= Vision of the Apocalypse =

Vision of the Apocalypse was a modern dance created by Martha Graham to music by Hermann Reutter. It premiered on April 14, 1929, at the Booth Theatre in New York City. The occasion marked the debut of Martha Graham and Group, Graham's new concert ensemble and the predecessor to the Martha Graham Dance Company. Vision of the Apocalypse was the first piece Graham choreographed for a large group.

== Synopsis ==

Subtitled Theme and Variations, the ballet was danced in nine sections: Vision, Toil, Famine, Blasphemy, Ruthlessness, Pestilence, Mourning, Prayer and Death. Reutter's music, Variations on Bach's Chorale 'Komm' Süsser Tod (Come Sweet Death) served as a structure for the work. Graham did not appear in the dance, which was performed by Kitty Reese and company members. Each episode was intended to reflect the emotional experiences of "a young monk contemplating the sorrows of the world."

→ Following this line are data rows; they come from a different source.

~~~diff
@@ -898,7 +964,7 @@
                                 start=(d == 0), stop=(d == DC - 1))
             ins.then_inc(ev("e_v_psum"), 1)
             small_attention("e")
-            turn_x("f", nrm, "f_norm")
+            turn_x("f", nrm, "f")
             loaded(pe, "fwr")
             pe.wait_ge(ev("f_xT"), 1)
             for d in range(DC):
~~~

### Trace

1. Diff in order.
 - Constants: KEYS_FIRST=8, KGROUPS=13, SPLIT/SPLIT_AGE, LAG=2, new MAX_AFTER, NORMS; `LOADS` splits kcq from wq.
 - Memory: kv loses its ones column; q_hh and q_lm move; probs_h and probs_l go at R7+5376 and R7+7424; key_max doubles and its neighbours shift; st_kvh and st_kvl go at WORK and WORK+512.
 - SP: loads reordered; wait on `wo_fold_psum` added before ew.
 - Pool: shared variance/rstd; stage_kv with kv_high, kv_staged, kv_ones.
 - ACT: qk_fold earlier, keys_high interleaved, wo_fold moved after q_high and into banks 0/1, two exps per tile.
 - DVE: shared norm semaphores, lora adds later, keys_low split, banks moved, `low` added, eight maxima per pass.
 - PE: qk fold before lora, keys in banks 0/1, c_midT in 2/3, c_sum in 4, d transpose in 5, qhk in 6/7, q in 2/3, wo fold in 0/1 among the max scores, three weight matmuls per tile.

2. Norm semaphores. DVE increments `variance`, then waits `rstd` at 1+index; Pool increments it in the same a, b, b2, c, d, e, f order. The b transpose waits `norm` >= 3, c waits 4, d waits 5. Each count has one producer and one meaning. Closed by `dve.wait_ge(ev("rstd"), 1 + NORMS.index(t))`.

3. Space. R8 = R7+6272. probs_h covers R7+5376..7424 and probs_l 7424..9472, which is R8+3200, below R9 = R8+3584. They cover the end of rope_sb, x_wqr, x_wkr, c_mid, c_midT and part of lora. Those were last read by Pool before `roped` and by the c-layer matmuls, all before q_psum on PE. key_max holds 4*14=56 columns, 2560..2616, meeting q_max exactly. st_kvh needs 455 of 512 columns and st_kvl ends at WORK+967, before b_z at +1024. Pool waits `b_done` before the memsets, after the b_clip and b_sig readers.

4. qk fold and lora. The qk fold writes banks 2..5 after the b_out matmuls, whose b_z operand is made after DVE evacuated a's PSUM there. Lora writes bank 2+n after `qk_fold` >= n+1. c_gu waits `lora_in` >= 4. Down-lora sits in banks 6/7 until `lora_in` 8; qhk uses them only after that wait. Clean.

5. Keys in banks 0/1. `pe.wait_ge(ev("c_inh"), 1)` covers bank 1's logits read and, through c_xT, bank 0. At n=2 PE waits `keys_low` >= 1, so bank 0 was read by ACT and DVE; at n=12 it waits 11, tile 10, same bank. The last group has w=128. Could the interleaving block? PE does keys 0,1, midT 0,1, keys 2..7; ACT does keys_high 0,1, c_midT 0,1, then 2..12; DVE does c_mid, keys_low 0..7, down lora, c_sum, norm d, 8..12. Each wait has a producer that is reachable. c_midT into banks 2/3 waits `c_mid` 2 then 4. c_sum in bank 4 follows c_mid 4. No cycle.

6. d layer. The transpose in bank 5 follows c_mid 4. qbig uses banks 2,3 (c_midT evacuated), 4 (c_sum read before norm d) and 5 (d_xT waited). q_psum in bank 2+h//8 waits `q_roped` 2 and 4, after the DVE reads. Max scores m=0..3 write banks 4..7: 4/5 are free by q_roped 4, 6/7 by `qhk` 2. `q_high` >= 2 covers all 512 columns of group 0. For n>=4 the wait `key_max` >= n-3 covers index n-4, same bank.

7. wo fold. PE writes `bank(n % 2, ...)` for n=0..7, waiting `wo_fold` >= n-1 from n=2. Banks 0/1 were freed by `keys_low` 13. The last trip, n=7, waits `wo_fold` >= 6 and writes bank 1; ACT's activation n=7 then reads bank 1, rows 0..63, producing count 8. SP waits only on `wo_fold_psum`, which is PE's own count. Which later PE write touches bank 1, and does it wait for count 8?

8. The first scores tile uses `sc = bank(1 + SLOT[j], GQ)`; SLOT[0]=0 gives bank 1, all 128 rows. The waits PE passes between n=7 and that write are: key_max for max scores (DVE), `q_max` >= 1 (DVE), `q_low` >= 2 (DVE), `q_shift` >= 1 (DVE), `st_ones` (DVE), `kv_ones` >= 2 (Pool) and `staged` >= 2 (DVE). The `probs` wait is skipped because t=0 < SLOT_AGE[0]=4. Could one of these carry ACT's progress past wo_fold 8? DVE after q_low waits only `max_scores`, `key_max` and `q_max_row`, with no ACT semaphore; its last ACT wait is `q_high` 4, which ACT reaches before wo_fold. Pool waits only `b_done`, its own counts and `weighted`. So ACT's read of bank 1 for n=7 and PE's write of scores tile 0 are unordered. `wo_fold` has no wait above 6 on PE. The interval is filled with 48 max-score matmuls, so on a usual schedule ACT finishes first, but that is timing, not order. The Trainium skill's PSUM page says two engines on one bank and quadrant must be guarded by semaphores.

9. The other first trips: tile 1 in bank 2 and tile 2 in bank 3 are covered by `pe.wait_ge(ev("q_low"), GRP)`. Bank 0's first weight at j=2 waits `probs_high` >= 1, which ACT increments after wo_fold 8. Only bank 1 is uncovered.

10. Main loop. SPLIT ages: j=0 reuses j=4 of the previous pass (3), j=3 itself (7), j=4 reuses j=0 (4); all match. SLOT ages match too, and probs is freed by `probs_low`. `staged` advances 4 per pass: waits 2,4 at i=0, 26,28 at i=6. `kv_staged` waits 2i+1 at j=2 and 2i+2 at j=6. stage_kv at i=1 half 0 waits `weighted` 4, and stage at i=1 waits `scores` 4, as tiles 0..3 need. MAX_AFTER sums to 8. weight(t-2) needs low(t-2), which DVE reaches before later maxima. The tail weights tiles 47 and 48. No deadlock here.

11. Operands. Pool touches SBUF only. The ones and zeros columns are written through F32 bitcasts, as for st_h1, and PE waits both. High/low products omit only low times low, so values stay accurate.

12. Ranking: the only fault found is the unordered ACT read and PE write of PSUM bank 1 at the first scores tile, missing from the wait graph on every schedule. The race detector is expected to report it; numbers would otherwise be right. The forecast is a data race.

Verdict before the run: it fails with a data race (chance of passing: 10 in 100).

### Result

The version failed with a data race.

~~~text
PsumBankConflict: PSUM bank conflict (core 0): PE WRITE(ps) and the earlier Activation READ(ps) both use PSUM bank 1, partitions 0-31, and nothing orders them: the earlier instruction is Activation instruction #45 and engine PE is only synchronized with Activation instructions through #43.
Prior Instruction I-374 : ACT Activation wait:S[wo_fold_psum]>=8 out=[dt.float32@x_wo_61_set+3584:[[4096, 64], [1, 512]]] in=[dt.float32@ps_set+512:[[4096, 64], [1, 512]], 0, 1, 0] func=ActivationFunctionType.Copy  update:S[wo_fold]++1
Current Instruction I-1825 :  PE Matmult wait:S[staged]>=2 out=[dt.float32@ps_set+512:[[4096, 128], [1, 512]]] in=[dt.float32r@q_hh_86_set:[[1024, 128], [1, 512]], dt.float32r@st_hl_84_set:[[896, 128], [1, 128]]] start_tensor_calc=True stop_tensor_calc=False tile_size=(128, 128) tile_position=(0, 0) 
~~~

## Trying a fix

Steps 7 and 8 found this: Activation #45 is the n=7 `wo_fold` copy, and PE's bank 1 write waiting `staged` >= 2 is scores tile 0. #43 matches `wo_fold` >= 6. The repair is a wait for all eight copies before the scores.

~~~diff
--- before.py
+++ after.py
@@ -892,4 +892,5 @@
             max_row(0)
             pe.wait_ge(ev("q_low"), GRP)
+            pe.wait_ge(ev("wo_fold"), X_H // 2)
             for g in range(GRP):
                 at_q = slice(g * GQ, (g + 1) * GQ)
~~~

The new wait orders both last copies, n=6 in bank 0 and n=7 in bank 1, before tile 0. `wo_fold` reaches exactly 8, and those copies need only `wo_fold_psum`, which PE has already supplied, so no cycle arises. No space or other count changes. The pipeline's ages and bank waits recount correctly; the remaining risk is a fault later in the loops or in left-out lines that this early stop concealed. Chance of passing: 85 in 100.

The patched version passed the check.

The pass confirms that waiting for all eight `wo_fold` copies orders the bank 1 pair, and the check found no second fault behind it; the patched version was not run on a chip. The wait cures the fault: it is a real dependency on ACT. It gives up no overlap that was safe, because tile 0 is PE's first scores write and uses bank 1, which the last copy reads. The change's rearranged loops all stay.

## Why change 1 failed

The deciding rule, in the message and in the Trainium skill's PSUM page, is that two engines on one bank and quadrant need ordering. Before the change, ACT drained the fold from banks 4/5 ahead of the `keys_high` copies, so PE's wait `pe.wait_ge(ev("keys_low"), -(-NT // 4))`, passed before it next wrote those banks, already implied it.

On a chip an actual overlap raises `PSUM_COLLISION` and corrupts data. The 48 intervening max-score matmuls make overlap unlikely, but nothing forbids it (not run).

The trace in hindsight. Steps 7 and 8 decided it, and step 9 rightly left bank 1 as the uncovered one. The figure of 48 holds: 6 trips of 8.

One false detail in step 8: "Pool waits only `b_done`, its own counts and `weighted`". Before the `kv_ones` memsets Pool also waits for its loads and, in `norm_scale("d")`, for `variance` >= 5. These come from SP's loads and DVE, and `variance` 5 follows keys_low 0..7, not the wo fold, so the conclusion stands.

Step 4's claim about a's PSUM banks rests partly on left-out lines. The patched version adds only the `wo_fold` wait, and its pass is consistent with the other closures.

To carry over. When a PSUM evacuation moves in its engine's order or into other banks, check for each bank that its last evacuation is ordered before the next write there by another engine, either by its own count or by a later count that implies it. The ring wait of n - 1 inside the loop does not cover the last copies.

Elevated on a platform above stage level, Reese portrayed the monk, reacting to the dancers below by means of pantomime. The chorus was costumed in black and gray, which combined with the "wooden impersonality and drive" of its movements, created a sinister mood.

== Critical reception ==

The critic for Dance Magazine praised the performance: "Many of the variations contained feats of technique, but all were accomplished with an amazing ease and actual élan." Louis Horst's piano accompaniment was called "sympathetic and invaluable." Years later, Graham biographer Mark Franko described Vision of the Apocalypse as "a figure viewing the suffering and miseries of an enslaved humanity," noting that the dance was made in the year of the stock market crash and the "collapse of bourgeois security." At the time, most performers were "doing isolated sketches on a variety of unrelated, superficial topics."